EXERCISE GOAL »
Only these lines of the data below are wanted: the one with "1. The diff in order.", the one with "softmax work moved", and any lines between them, each repeated exactly.

Records contained in a dataset »

_ _ _

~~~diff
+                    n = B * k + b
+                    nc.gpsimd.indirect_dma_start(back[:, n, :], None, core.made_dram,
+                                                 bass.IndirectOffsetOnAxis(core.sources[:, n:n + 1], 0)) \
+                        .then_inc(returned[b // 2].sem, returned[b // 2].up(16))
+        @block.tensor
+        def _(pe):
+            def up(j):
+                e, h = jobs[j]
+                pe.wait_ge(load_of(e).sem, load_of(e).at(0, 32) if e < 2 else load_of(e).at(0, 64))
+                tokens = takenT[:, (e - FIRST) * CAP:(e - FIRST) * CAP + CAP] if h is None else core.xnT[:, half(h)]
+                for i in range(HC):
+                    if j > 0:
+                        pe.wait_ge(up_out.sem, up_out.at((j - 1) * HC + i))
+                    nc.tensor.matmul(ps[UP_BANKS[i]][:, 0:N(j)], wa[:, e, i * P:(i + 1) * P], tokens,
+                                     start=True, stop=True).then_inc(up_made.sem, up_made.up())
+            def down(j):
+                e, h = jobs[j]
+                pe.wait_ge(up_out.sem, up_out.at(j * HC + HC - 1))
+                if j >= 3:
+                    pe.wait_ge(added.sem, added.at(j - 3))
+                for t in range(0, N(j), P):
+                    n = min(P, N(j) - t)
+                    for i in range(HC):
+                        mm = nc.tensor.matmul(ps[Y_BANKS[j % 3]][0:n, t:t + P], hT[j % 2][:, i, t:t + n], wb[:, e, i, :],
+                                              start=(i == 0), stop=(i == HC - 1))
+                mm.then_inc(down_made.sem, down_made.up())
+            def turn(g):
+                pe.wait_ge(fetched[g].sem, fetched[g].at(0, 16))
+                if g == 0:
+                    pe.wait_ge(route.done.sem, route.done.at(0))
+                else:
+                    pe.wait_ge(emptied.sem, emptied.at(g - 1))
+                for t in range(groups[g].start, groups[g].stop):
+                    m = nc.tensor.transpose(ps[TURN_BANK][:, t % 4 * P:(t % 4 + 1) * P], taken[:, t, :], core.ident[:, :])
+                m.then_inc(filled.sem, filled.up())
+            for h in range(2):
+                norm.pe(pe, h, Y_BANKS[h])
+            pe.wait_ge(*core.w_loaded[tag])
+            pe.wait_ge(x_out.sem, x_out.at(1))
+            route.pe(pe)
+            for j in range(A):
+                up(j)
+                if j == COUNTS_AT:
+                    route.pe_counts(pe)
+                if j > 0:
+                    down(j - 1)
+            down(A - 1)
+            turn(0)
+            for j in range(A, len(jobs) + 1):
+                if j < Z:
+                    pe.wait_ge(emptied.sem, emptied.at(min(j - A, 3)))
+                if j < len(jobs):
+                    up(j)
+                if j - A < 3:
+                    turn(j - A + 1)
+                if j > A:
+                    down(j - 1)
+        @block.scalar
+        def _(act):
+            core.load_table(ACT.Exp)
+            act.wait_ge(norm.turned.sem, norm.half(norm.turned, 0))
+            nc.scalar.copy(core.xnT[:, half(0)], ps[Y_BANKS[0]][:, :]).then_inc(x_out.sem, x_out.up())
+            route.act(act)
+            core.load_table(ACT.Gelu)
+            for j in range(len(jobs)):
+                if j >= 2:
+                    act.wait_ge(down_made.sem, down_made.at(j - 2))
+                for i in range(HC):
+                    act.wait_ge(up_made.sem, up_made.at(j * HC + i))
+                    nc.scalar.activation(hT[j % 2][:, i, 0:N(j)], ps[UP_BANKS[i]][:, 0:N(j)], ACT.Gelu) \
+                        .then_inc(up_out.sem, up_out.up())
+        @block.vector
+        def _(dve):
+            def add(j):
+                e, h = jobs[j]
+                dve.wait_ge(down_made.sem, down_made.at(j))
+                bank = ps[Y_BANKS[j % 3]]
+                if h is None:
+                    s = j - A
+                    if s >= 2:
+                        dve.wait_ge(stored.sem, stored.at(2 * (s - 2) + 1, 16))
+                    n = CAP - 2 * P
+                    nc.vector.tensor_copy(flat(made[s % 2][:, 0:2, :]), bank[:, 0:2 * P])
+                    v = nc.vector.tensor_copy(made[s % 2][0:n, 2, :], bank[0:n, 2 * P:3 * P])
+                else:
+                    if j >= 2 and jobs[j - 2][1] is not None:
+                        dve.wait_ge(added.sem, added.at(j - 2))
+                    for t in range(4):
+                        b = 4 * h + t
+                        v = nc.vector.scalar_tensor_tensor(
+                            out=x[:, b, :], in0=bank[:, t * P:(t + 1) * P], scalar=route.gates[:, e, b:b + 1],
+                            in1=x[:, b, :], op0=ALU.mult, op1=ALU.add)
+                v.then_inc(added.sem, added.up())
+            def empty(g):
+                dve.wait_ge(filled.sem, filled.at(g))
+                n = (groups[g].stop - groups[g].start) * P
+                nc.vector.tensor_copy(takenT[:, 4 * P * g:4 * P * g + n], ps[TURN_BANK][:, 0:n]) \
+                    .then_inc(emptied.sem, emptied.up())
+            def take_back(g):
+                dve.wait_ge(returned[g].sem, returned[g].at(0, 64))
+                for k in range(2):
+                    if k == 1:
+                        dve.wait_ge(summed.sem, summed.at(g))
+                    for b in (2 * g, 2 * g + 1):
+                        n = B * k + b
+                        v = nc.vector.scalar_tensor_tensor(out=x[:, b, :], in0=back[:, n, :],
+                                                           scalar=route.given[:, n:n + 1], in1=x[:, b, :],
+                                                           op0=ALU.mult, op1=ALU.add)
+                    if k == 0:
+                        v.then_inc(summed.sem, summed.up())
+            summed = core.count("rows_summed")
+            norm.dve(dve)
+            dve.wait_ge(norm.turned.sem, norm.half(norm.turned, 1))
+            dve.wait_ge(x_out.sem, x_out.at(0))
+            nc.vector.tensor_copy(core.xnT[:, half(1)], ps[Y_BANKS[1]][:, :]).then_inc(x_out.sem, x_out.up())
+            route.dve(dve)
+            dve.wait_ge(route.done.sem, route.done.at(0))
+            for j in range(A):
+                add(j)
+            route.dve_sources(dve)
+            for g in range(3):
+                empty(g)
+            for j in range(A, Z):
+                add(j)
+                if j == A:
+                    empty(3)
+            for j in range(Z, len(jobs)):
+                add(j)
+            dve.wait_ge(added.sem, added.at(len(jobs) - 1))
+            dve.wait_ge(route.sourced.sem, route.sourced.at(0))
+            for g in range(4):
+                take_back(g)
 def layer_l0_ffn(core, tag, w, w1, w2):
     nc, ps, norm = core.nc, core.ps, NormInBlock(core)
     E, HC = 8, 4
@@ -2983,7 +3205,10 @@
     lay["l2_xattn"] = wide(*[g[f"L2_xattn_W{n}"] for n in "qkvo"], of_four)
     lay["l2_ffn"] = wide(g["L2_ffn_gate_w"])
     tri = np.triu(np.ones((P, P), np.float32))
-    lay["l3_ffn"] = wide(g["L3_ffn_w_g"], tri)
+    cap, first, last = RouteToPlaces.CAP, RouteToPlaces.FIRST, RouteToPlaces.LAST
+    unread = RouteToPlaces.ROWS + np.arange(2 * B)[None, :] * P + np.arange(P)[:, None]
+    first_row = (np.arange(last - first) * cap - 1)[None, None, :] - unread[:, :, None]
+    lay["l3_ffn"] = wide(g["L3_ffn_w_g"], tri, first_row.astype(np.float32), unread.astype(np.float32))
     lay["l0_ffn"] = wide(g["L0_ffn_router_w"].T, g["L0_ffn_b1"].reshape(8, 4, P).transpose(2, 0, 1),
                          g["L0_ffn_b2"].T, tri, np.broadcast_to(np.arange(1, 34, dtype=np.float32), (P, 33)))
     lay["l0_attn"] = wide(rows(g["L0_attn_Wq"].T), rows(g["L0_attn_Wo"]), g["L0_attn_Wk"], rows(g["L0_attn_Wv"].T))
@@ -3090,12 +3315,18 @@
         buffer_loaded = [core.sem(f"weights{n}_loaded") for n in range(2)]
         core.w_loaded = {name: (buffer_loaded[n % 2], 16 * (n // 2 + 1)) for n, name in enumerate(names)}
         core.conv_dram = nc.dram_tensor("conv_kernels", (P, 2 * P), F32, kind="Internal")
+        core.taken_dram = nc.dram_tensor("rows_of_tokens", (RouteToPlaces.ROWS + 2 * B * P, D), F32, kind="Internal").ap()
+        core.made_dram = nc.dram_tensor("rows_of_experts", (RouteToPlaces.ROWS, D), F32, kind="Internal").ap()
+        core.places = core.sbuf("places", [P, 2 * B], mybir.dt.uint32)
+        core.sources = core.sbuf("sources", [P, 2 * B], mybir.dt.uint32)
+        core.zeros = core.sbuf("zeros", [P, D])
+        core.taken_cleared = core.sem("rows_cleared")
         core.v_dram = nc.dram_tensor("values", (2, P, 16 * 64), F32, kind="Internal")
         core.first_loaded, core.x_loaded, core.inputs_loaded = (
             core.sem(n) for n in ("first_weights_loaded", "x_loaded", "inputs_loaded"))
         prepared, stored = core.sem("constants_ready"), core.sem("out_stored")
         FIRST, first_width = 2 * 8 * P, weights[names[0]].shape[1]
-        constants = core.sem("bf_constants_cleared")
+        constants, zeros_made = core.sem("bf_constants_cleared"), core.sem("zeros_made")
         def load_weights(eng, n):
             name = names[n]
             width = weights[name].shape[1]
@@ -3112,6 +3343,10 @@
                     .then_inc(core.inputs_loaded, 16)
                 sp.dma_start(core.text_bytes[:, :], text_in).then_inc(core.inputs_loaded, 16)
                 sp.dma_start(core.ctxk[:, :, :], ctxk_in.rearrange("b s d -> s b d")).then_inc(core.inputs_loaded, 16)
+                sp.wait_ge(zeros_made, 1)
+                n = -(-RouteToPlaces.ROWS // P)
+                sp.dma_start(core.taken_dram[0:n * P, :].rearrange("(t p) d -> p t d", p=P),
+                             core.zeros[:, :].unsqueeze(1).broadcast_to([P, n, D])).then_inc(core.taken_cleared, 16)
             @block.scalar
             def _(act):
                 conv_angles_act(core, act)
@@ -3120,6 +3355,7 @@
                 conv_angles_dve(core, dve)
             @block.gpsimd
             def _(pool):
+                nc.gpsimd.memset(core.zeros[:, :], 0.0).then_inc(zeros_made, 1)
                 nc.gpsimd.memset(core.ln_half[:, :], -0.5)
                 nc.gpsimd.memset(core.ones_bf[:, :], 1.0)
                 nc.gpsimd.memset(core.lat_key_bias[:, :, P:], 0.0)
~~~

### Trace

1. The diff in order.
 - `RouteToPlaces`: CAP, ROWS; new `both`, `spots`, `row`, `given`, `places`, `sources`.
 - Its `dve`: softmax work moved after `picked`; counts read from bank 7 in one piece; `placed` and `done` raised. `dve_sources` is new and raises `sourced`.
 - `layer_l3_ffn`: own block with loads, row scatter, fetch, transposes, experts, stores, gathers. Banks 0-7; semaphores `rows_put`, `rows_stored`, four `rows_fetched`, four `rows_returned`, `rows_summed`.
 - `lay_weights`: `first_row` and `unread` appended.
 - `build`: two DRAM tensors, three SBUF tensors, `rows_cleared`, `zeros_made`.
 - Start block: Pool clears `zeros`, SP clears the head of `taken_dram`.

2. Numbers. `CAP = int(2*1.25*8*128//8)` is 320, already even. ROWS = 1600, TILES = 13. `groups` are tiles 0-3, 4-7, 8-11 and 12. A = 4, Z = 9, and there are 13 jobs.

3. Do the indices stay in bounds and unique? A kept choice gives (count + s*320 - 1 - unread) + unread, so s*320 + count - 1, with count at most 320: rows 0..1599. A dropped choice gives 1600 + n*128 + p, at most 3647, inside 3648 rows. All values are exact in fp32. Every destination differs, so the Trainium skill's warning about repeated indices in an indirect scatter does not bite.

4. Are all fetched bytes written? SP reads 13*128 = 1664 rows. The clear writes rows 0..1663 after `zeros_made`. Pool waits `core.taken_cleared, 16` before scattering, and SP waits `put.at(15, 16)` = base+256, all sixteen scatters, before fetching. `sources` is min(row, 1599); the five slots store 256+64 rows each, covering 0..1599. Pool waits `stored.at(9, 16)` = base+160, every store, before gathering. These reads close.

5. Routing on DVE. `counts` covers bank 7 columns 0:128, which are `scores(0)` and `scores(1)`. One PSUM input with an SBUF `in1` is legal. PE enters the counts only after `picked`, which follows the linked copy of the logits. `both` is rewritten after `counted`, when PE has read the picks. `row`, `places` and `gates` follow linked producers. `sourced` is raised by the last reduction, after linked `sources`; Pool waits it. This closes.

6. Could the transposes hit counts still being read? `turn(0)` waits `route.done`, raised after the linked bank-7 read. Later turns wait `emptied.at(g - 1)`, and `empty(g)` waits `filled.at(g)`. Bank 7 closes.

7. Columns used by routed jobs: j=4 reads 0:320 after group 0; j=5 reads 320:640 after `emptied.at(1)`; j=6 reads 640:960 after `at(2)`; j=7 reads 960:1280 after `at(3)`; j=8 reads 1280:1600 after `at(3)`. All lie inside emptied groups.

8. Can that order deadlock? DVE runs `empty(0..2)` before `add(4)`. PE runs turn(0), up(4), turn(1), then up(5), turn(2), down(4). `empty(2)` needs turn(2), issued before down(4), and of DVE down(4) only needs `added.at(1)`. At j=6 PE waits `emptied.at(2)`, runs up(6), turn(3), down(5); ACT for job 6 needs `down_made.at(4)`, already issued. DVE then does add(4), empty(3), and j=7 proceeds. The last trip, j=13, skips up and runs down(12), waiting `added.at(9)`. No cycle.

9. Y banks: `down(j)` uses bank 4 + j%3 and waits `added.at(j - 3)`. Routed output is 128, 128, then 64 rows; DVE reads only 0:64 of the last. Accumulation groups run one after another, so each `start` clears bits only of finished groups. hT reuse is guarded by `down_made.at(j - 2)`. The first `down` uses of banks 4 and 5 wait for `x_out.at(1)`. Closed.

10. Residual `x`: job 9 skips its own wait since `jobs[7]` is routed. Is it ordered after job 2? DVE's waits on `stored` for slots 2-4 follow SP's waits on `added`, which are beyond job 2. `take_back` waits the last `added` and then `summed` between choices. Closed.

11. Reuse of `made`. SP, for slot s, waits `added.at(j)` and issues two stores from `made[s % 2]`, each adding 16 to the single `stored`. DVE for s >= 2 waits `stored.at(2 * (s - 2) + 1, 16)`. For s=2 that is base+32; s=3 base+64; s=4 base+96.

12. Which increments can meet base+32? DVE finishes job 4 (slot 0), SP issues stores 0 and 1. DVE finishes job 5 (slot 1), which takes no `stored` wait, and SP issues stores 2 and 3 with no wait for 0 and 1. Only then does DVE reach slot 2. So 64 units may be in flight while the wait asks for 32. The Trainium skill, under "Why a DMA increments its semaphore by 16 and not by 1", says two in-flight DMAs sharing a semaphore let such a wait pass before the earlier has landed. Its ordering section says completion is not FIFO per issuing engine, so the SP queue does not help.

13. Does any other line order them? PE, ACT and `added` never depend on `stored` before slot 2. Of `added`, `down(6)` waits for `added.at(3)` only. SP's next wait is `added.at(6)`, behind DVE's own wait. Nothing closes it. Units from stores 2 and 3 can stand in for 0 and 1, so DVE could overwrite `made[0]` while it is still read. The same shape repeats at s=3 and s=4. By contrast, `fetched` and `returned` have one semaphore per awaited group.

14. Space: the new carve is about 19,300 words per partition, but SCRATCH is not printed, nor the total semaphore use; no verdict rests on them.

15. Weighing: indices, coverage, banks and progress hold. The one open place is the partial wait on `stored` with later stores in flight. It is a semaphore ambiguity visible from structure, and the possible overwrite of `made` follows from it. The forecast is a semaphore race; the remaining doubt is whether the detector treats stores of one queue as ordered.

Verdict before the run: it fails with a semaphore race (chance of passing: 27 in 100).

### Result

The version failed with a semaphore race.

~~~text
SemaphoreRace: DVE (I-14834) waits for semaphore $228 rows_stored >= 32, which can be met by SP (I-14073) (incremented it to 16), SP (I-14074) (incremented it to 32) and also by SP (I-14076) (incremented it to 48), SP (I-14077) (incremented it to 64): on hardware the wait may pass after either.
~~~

_ _ _

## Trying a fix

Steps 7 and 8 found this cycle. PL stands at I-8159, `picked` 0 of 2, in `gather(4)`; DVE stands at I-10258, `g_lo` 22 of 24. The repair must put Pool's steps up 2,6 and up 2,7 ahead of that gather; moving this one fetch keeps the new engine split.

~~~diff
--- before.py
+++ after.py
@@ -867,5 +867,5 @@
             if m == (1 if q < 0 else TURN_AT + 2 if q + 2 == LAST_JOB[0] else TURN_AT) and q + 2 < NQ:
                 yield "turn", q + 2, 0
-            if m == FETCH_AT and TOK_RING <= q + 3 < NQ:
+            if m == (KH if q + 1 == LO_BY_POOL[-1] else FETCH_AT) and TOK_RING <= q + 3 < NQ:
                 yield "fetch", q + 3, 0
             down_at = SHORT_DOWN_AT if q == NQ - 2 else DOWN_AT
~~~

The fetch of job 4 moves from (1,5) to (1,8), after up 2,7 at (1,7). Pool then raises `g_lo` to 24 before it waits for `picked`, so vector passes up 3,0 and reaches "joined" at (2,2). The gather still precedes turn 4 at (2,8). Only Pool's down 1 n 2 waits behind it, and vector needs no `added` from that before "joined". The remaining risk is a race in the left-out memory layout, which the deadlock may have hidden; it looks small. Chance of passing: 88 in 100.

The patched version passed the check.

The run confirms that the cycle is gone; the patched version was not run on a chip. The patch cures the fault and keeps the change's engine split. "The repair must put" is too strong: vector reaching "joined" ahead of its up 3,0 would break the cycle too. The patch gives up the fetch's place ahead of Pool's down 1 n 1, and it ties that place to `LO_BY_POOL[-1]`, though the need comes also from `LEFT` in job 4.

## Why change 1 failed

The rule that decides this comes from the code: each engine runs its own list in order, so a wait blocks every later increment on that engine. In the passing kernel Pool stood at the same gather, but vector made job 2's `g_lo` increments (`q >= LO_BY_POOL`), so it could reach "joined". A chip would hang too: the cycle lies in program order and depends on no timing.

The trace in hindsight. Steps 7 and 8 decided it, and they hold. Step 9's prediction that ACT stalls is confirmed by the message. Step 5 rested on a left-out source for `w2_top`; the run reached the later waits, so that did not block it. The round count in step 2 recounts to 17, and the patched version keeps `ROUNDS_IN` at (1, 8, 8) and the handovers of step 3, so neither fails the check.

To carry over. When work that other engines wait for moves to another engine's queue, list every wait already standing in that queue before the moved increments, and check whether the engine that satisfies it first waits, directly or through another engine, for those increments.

_ _ _

ANSWER »
1. The diff in order.
 - `RouteToPlaces`: CAP, ROWS; new `both`, `spots`, `row`, `given`, `places`, `sources`.
 - Its `dve`: softmax work moved after `picked`; counts read from bank 7 in one piece; `placed` and `done` raised. `dve_sources` is new and raises `sourced`.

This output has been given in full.